IndicNLG suite is a collection of datasets for benchmarking Natural Language Generation (NLG) for 11 Indic languages spanning five diverse NLG tasks. The datasets were created using a combination of crawling websites, machine translation, n-gram count and regular expression based cleaning . Overall, the suite contains about 8.5M examples across all languages and tasks and is the largest multilingual NLG dataset to date as well as the first of its kind for Indic languages. You can use these datasets to benchmark your own NLG systems.

  • Supported languages: Assamese, Bengali, Gujarati, Hindi, Marathi, Odiya, Punjabi, Kannada, Malayalam, Tamil, and Telugu.
  • Supported NLG tasks and datasets: Biography generation using Wikipedia infoboxes (WikiBio), news headline generation, sentence summarization, question generation and paraphrase generation.
  • Datasets are available in json file and HuggingFace format.

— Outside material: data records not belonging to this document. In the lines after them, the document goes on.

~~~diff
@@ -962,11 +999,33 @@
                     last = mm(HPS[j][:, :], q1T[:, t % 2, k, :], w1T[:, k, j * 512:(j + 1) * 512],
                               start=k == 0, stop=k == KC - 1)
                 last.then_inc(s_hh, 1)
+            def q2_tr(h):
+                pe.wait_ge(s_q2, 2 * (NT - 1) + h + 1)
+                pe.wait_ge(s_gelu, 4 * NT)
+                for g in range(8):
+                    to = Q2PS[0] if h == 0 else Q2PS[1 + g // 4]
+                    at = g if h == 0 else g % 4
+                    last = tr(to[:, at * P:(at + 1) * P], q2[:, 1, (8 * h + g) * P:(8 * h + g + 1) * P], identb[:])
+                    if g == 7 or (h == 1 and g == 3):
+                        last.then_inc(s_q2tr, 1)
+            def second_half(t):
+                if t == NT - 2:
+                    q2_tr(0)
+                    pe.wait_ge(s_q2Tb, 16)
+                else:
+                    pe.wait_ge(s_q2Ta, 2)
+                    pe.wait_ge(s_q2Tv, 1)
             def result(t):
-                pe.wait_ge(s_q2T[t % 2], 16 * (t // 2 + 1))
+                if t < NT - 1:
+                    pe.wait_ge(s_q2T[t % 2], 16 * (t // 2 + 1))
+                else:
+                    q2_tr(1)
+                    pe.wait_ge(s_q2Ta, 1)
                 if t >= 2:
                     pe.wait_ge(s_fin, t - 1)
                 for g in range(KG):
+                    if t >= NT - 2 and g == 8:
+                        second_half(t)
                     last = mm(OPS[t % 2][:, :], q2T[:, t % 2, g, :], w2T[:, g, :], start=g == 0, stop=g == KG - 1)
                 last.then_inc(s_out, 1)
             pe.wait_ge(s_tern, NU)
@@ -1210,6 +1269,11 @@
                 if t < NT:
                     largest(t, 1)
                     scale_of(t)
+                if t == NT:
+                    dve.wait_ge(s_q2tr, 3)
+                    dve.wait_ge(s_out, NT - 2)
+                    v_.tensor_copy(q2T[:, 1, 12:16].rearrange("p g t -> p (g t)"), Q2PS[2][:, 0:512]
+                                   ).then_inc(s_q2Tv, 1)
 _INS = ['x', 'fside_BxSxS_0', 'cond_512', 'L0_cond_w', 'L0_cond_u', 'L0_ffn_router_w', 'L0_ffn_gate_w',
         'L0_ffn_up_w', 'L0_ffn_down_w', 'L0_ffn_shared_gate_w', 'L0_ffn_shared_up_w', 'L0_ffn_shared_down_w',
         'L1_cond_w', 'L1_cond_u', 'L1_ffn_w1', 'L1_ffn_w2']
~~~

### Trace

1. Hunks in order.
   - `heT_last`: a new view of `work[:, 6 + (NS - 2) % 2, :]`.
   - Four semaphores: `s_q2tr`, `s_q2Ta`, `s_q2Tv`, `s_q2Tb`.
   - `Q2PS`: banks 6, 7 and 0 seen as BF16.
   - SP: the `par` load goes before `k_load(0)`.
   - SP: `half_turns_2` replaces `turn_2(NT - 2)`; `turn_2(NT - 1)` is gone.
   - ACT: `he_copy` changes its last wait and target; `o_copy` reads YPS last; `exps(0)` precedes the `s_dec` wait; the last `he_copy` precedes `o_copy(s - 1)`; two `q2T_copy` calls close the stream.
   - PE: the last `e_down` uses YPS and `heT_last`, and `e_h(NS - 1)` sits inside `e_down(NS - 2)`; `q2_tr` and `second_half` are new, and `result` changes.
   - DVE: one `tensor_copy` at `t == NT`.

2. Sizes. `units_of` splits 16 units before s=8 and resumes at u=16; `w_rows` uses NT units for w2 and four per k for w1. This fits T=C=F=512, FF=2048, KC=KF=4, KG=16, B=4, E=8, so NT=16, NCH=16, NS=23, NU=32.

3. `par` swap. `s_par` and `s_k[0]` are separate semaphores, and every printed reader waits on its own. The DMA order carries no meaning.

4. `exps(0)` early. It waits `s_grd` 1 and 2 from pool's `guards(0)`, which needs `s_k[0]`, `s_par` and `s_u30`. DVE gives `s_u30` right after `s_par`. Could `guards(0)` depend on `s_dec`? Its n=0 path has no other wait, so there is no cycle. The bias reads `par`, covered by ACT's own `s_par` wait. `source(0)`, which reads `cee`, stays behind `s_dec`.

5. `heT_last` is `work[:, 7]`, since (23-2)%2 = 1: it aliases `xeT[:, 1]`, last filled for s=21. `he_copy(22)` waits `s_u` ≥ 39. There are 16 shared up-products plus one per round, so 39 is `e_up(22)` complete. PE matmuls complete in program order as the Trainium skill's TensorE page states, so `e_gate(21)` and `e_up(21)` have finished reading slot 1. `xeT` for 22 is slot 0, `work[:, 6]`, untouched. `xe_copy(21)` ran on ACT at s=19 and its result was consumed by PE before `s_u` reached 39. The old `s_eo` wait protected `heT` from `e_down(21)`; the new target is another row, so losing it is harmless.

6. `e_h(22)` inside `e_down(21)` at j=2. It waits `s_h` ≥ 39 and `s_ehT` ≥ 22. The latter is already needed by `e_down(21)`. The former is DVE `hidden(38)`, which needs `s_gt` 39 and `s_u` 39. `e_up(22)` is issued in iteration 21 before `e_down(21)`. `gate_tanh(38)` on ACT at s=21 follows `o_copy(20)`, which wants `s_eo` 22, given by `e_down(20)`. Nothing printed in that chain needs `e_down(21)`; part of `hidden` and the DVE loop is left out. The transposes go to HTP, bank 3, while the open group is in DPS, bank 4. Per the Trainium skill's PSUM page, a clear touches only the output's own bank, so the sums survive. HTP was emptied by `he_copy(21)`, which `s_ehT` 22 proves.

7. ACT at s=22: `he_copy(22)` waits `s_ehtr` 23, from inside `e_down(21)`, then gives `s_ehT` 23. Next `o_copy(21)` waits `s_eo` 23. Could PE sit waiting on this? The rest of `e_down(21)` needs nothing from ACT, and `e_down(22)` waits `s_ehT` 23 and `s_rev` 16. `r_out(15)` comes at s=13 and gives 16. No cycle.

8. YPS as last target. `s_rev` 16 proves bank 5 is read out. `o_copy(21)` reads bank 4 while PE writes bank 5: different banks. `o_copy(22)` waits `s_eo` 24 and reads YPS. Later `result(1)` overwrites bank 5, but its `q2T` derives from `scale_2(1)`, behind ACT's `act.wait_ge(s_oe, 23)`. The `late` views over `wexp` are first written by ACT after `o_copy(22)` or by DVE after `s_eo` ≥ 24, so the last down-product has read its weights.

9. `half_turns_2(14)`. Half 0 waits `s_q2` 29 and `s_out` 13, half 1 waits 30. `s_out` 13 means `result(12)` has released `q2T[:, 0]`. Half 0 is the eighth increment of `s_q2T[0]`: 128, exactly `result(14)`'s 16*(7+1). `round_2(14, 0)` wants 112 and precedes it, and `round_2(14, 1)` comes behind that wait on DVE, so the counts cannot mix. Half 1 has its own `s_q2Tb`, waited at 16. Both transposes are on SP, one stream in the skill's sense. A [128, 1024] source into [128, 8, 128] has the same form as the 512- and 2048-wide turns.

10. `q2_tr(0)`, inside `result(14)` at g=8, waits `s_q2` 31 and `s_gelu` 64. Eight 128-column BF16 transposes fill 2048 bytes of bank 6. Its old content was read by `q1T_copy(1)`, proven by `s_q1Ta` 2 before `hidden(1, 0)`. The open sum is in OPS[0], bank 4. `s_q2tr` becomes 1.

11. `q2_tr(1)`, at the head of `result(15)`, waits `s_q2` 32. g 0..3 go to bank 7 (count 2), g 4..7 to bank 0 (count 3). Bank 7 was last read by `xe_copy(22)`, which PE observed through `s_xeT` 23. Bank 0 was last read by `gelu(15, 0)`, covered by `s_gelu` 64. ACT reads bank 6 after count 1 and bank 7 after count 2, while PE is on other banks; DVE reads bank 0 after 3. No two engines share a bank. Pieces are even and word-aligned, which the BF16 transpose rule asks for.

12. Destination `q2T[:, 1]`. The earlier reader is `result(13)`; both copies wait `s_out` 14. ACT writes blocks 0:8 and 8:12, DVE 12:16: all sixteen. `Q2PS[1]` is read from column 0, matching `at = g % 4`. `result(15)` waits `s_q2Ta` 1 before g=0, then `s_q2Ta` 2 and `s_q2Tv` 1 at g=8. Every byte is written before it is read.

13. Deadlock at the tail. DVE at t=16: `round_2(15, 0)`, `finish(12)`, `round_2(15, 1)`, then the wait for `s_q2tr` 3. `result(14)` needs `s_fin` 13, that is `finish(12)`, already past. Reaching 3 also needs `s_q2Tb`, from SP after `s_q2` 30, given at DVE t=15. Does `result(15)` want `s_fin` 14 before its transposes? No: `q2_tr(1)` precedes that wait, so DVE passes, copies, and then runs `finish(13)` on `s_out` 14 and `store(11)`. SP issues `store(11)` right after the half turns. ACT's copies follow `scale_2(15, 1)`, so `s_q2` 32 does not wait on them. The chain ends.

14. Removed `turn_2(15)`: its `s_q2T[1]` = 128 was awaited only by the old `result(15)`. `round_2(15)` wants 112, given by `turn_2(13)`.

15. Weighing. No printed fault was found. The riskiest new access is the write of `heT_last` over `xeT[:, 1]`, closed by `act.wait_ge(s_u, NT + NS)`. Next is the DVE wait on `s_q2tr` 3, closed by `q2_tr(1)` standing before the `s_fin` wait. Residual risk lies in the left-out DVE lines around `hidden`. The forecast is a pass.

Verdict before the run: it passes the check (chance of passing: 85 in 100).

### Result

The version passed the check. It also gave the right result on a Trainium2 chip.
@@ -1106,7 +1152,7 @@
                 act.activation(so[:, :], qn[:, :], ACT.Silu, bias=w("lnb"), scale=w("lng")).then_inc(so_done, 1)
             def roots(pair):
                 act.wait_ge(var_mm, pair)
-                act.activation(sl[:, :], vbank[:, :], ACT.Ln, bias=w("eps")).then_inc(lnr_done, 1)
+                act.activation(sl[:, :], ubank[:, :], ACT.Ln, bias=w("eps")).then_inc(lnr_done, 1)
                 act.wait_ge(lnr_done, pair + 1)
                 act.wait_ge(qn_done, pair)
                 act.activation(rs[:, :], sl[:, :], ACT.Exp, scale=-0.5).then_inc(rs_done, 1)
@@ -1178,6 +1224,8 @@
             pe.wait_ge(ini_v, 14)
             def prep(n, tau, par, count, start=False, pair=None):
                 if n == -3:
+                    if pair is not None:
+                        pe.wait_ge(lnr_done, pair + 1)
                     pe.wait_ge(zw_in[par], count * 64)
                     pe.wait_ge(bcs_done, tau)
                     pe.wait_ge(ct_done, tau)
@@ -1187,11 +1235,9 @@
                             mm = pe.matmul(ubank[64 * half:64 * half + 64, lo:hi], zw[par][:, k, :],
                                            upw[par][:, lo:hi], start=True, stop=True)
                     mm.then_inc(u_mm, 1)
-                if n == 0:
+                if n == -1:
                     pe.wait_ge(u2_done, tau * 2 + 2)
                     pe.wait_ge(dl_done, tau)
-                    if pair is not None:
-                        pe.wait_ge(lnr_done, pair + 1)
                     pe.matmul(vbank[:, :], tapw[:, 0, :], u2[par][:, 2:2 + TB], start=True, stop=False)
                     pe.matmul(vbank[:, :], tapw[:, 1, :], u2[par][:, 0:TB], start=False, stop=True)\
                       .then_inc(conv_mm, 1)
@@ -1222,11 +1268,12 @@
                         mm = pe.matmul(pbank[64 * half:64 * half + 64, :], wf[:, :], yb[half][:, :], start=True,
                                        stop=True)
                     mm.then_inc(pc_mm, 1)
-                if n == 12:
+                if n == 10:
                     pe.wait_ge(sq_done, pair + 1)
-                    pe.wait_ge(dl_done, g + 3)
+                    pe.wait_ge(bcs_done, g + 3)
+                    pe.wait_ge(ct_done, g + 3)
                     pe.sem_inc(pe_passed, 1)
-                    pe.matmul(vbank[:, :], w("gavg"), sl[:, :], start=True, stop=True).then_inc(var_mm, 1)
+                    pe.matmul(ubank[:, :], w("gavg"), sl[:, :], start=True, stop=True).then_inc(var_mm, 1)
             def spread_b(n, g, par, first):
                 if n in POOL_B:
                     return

You can read more about IndicNLGSuite in this paper. We have benchmarked our own monolingual and multilingual models based on IndicBART and found that our models perform at par with or are better than baseline models such as mT5.

Downloads

The datasets and models are available on HuggingFace

Task Dataset Model
Biography Generation IndicWikiBio Coming Soon
Headline Generation IndicHeadlineGeneration Coming Soon
Sentence Summarization IndicSentenceSummarization Coming Soon
Paraphrase Generation IndicParaphrase Coming Soon
Question Generation IndicQuestionGeneration Coming Soon

IndicBART fine-tuning and decoding

  • Follow the setup instructions here.
    • We use the YANMTT toolkit for fine-tuning IndicBART.
  • Extract the input and target text from the jsonl format files or HuggingFace format files.
    • For question generation, concatenate the question and context into a single line.
    • Convert the scripts in the extracted files into Devanagari using the Indic Script Converter.
  • Here is a command for fine-tuning IndicBART for summarization.
    • The correct input and output file paths should be provided.
    • Use appropriate hyperparameters according the paper.
  • Decode the test set using the fine-tuned model after modifying this command.
    • Map the output to the original script using the script converter.
  • Alternatively: IndicBART is uploaded to HuggingFace hub here.
    • Modify the HuggingFace summarization script to use the IndicBART model.
    • This script can use the json as well as HuggingFace format files.
    • Ensure that script mapping is done before training and after decoding.

Contributors

  • Aman Kumar
  • Prachi Sahu
  • Himani Shrotriya
  • Raj Dabre
  • Ratish Puduppully
  • Anoop Kunchukuttan
  • Amogh Mishra
  • Mitesh M. Khapra
  • Pratyush Kumar

Citing

If you use IndicNLG Suite, please cite the following paper:

@misc{kumar2022indicnlg,
      title={IndicNLG Suite: Multilingual Datasets for Diverse NLG Tasks in Indic Languages}, 
      author={Aman Kumar and Himani Shrotriya and Prachi Sahu and Raj Dabre and Ratish Puduppully and Anoop Kunchukuttan and Amogh Mishra and Mitesh M. Khapra and Pratyush Kumar},
      year={2022},
      eprint={2203.05437},
      archivePrefix={arXiv},
      primaryClass={cs.CL}
}   

License

Datasets

Different datasets are released under different licenses

Creative Commons License

IndicHeadlineGeneration, IndicSentenceSummarization and IndicParaphrase are licensed under a Creative Commons Attribution-NonCommercial 4.0 International License.

Creative Commons License
IndicWikiBio and IndicQuestionGeneration are licensed under a Creative Commons Attribution-ShareAlike 4.0 International License.

Models

All models are released under the MIT license.